◆ **SUPPLIED RECORDS**:
━━━━━━━━

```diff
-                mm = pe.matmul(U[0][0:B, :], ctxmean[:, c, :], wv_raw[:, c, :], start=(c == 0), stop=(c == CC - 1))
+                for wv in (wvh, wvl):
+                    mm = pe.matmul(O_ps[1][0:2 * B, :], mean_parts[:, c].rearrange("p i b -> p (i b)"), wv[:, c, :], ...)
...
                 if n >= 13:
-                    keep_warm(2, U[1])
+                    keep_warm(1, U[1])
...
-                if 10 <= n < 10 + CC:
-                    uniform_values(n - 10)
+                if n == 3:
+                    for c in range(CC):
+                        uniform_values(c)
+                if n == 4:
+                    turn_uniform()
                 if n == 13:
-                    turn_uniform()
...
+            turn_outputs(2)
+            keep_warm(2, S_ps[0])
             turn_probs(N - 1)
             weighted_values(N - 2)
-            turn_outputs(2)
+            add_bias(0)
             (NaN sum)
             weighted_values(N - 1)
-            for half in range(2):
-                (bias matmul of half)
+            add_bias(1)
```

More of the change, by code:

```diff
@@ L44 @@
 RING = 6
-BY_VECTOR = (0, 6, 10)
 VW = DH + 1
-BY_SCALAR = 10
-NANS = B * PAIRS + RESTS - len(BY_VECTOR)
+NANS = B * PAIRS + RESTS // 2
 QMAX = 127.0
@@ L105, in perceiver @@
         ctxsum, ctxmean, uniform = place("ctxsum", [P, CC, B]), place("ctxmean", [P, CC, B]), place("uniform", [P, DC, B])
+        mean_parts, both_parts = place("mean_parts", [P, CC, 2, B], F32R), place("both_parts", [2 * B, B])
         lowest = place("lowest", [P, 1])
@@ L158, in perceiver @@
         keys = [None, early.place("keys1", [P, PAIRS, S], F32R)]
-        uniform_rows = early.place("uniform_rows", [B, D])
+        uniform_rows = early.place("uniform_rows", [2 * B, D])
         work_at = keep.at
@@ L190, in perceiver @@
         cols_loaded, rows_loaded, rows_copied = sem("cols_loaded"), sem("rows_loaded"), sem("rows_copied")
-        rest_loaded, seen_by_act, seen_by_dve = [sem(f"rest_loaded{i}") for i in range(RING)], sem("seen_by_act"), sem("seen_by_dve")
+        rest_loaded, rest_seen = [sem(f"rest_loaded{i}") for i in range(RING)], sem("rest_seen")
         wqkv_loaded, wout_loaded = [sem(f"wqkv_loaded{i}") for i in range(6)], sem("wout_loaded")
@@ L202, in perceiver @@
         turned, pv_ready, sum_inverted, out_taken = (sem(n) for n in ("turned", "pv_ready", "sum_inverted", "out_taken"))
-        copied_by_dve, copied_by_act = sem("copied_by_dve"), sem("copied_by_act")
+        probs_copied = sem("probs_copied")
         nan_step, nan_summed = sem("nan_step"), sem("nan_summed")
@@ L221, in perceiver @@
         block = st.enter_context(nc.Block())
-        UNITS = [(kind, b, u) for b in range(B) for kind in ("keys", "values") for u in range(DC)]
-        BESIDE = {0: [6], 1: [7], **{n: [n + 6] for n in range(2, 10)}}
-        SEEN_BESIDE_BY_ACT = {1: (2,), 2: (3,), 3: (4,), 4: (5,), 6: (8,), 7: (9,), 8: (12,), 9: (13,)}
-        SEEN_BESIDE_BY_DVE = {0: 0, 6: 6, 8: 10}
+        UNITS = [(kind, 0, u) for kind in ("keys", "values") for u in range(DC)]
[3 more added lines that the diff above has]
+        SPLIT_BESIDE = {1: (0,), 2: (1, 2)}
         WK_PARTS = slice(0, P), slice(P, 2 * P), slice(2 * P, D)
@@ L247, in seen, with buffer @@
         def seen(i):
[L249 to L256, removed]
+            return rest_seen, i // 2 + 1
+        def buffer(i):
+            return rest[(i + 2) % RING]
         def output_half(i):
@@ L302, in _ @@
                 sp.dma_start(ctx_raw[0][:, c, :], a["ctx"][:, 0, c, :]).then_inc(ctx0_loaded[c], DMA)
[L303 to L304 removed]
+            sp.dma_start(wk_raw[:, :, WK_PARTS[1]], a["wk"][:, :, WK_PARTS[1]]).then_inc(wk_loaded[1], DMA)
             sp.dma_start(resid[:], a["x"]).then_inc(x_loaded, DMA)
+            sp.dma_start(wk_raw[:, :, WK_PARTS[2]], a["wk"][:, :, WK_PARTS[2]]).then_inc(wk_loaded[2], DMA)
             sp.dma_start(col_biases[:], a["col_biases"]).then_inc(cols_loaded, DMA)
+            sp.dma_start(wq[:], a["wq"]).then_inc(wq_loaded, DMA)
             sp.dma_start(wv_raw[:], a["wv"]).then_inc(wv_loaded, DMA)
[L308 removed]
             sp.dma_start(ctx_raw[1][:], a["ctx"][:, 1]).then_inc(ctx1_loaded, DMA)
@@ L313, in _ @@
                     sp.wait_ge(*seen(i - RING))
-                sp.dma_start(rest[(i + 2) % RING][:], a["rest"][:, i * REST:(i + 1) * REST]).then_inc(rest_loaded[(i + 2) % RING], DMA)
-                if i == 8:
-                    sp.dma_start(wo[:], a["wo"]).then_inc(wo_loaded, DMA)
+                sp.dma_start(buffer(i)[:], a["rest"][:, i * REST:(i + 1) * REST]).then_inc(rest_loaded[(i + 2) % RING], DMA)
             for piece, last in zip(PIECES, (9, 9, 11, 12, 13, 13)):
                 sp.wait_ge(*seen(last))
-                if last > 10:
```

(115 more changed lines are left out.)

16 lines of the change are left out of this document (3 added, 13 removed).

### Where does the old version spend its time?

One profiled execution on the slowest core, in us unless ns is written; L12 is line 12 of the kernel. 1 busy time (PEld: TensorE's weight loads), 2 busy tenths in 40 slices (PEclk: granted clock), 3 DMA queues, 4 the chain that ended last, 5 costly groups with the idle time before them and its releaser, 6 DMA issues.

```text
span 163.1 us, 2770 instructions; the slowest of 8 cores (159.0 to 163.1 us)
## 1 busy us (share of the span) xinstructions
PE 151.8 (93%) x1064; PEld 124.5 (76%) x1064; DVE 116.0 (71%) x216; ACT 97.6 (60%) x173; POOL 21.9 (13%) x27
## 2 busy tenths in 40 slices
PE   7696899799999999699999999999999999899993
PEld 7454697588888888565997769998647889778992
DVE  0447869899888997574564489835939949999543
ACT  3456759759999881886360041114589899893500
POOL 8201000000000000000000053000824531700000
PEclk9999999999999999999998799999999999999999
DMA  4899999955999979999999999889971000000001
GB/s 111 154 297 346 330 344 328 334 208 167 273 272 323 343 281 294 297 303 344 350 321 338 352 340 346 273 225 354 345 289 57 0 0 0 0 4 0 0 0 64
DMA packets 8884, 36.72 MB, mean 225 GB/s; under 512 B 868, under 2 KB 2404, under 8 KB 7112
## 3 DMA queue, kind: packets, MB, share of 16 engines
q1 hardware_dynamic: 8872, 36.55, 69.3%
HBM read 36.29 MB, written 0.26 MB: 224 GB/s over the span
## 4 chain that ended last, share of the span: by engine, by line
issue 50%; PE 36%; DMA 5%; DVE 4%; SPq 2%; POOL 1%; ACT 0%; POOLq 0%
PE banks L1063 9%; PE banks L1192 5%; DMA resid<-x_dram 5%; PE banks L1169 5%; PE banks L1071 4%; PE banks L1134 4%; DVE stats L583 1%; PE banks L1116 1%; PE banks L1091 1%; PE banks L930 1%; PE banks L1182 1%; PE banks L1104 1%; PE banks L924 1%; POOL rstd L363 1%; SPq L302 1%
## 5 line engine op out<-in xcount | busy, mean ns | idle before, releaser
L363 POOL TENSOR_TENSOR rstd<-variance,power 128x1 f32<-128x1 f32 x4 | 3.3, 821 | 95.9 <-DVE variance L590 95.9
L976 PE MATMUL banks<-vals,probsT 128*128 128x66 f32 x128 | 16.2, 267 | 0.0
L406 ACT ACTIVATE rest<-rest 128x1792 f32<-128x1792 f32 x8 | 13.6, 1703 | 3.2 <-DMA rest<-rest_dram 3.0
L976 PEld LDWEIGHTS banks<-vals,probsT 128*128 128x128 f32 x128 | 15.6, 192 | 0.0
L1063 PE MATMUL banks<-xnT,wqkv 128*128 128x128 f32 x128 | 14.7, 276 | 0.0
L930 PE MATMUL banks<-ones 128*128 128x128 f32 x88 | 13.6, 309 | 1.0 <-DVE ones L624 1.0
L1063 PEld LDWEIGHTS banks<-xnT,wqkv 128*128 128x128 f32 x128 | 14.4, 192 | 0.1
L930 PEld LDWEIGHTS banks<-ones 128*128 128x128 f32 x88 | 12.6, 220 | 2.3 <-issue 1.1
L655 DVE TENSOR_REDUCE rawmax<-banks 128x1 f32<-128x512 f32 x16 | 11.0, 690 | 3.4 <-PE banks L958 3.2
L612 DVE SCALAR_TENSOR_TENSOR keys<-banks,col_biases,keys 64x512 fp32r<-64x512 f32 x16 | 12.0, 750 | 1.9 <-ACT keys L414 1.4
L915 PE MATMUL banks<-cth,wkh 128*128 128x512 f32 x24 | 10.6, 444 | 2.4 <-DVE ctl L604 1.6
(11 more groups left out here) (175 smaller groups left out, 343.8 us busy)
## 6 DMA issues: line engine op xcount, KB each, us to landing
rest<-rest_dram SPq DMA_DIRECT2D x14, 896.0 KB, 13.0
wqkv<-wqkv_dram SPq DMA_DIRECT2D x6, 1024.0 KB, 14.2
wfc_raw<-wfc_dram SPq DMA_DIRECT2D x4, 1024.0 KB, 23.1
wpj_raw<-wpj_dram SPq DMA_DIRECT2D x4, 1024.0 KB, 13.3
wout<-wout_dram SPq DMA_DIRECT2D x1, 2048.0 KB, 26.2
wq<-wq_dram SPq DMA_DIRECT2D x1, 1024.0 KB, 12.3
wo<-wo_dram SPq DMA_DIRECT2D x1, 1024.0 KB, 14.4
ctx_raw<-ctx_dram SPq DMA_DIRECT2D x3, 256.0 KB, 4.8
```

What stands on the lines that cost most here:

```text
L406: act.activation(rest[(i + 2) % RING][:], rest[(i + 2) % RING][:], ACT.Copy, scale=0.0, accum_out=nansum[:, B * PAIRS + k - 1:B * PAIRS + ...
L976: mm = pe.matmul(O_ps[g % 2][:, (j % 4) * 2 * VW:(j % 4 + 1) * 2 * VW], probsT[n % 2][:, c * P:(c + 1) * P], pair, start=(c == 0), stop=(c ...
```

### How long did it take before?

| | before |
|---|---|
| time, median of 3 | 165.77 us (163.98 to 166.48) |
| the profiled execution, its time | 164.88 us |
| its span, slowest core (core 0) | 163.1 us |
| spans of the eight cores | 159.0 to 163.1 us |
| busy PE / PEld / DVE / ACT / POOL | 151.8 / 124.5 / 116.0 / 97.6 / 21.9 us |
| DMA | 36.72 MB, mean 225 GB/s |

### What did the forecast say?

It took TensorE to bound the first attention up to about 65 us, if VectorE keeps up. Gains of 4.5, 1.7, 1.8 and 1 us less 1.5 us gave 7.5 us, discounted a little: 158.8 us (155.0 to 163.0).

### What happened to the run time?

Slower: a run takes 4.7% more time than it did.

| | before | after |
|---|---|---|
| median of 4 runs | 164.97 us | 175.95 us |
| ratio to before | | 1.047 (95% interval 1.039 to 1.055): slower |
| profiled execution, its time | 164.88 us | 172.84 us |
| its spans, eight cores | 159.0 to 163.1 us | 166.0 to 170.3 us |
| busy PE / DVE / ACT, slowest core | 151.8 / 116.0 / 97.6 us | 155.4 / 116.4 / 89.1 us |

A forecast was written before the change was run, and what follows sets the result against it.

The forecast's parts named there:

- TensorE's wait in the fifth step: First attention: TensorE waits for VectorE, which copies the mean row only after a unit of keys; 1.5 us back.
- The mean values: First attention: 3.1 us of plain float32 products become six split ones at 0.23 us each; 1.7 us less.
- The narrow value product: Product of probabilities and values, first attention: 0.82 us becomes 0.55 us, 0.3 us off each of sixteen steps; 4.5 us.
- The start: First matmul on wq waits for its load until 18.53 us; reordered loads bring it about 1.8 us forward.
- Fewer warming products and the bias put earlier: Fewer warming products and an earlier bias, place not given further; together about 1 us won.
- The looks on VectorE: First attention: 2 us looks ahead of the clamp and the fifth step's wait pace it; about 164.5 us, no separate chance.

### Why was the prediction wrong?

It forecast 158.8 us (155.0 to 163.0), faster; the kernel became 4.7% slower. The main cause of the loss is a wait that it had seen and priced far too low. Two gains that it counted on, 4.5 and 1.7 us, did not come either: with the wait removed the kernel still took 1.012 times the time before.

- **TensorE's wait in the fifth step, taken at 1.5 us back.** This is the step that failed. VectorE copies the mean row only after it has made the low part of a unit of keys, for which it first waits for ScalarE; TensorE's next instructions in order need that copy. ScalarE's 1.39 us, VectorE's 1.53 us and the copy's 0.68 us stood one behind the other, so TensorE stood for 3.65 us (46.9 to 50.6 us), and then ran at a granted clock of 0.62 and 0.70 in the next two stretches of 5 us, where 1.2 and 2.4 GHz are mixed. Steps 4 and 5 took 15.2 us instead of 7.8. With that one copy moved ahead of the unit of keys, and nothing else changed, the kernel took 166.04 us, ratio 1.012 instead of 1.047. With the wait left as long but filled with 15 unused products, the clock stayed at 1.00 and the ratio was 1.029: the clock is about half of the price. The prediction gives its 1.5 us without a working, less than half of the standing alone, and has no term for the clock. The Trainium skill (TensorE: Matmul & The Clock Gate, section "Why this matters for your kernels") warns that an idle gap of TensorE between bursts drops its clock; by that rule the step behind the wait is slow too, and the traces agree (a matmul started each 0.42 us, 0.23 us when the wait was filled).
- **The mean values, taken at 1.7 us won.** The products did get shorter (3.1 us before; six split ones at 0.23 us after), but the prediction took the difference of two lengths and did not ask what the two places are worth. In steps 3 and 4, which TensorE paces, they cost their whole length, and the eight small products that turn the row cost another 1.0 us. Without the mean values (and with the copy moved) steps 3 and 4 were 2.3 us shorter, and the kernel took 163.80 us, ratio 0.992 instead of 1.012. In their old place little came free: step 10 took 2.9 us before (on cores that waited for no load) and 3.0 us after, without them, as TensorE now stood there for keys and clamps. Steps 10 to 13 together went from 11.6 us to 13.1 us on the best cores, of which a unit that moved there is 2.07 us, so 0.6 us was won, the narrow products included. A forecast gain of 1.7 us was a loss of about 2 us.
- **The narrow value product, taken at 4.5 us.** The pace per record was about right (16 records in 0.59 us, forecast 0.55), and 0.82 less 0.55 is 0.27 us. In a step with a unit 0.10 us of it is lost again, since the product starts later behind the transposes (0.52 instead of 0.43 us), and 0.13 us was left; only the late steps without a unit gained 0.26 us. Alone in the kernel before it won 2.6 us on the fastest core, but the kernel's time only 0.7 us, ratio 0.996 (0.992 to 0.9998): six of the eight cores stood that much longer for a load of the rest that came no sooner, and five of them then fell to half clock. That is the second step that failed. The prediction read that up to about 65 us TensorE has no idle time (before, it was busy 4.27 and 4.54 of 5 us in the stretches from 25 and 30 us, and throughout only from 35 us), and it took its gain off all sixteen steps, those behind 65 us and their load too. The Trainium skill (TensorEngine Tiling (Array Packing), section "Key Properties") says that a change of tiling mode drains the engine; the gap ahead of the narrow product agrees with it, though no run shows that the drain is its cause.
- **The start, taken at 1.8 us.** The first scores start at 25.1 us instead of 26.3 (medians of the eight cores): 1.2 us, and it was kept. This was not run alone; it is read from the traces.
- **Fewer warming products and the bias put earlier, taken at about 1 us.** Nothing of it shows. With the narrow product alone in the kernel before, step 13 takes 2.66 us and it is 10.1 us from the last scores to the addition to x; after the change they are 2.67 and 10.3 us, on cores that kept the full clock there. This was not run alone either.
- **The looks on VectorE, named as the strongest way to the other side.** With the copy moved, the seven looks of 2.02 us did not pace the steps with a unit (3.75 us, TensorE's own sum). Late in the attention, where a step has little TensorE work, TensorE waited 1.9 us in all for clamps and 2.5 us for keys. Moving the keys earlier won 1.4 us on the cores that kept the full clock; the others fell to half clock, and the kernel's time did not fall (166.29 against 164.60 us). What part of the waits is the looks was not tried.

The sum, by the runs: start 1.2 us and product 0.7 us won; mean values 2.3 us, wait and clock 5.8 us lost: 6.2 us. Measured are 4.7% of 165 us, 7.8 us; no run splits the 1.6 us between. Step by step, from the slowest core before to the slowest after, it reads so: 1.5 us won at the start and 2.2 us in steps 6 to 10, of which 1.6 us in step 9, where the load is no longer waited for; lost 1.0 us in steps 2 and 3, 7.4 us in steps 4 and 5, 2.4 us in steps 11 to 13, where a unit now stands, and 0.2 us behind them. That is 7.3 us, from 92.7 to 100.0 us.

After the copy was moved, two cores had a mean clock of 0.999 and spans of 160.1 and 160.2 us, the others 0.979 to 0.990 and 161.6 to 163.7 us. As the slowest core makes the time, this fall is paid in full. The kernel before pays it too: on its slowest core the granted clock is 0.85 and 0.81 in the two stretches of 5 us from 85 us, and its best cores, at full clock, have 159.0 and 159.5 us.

━━━━━━━━

◆ **ASSIGNMENT**:
Every line of the listing that holds "UNITS" should be found and copied.

◆ **PROBLEM SOLUTION**:
-        UNITS = [(kind, b, u) for b in range(B) for kind in ("keys", "values") for u in range(DC)]
+        UNITS = [(kind, 0, u) for kind in ("keys", "values") for u in range(DC)]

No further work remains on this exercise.